At the moment, both receiver libraries working with ARDUINO MKR 1010 Wifi, the ISR callback functions and the micros2() function but for some mysterious reasons, the attachInterrupt - ISR functions stop working after about 30-40 mins. All other functions like webserver combined with transmitting signals etc. is still running. Just the receiving part with the micros2() and the attachInterrupt() function is not working anymore. I am using the CHANGE mode for the attachInterrupt() and I have directly connected the receiver output wire directly to two input pins of the microcontroller. One pin is for one receiver library and the other pin for the other library. So I am using two ISR callback functions at the same time with the same micros2() function. Do I need to reset the interrupt flag or something else?
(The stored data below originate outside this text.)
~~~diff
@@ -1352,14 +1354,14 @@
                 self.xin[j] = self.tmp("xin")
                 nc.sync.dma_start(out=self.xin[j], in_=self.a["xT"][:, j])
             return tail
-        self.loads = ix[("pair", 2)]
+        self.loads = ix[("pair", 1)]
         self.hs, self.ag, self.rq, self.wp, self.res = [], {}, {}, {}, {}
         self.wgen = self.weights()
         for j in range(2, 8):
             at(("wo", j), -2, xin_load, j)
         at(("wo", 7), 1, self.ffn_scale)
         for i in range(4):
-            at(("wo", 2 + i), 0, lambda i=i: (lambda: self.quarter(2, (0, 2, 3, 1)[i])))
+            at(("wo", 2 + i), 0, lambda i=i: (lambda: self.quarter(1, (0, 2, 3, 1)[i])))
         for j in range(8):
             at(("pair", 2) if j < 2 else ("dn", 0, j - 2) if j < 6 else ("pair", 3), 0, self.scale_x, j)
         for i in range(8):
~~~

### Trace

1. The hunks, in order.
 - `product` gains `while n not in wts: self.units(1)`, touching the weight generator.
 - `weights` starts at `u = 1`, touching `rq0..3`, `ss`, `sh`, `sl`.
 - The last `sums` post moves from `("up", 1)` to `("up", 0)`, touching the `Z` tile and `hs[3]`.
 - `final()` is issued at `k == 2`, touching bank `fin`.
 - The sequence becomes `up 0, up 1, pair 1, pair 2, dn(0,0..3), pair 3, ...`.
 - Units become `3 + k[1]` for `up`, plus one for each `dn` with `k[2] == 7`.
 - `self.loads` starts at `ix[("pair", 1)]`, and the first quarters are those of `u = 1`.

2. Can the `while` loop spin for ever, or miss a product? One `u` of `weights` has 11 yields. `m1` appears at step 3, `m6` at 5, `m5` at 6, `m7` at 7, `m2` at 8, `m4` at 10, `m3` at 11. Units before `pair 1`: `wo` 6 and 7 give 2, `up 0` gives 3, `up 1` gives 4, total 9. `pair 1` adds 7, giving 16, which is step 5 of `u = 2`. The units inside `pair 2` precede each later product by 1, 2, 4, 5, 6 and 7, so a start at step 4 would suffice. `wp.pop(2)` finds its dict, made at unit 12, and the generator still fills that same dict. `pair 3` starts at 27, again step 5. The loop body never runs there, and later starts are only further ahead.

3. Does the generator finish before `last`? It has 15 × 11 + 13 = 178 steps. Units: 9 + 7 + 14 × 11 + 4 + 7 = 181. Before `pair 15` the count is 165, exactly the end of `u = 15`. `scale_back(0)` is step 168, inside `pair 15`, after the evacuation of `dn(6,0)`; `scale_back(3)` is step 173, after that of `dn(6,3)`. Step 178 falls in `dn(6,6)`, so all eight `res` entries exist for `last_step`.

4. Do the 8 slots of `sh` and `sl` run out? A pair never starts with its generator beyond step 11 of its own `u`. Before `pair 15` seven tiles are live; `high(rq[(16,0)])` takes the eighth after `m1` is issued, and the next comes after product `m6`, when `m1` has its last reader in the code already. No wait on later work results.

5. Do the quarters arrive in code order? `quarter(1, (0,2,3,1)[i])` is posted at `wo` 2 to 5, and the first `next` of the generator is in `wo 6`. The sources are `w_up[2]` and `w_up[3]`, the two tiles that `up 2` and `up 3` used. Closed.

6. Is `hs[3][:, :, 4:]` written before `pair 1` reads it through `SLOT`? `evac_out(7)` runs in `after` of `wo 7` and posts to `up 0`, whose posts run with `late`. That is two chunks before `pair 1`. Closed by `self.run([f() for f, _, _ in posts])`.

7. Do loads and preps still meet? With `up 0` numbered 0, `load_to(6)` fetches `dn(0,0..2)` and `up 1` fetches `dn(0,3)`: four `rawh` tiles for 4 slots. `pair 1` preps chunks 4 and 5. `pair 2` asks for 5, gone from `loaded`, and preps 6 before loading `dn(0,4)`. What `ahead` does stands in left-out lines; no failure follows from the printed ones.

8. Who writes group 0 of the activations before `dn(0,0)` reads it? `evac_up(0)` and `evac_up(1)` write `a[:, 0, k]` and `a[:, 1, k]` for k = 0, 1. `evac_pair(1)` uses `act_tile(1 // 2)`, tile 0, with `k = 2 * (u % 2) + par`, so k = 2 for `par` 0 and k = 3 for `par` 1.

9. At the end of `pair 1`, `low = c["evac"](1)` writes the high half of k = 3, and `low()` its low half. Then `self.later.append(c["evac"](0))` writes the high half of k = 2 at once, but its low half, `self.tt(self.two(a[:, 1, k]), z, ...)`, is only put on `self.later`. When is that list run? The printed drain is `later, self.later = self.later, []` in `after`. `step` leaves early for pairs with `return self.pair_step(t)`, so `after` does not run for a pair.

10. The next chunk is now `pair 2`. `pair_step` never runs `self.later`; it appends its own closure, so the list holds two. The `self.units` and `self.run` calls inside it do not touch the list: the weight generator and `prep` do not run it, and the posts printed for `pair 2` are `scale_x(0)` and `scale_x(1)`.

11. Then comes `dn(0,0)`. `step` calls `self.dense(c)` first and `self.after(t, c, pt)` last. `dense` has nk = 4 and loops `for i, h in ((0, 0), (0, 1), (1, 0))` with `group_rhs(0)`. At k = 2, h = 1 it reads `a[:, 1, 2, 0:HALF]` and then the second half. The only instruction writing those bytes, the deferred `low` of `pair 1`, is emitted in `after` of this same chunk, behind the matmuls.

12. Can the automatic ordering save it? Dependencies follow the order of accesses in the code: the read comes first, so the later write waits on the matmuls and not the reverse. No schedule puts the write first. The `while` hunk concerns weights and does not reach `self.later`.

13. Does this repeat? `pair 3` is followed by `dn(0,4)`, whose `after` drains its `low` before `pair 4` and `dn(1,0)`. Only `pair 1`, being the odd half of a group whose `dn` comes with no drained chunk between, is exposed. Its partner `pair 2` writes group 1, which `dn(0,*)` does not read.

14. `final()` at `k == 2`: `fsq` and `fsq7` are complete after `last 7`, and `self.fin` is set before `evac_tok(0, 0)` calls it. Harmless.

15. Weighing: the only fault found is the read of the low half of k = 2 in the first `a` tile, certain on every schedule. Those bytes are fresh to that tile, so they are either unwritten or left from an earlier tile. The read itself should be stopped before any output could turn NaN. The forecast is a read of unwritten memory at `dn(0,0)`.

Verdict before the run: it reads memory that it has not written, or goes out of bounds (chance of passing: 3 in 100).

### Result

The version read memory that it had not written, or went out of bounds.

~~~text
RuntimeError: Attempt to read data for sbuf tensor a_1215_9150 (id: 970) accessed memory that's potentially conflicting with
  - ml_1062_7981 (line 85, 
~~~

At the ARDUINO YUN it worked over years without any problem. Do you know what the reason could be?

Thank you very much!
With best regards
Alex

MartinL

#151
Jan 17, 2019, 10:53 pm Last Edit: Jan 18, 2019, 09:52 pm by MartinL
Hi Alex,

It shouldn't be necessary to write to the interrupt flags to clear them, as this is done automatically by the Arduino code, (in the EIC_Handler() interrupt service routine).

Could it be the micros2() counter rolling over? Roll overs need to be handled in a particular way. An excellent explanation is provided on Nick Gammon's website: http://www.gammon.com.au/forum/?id=12127.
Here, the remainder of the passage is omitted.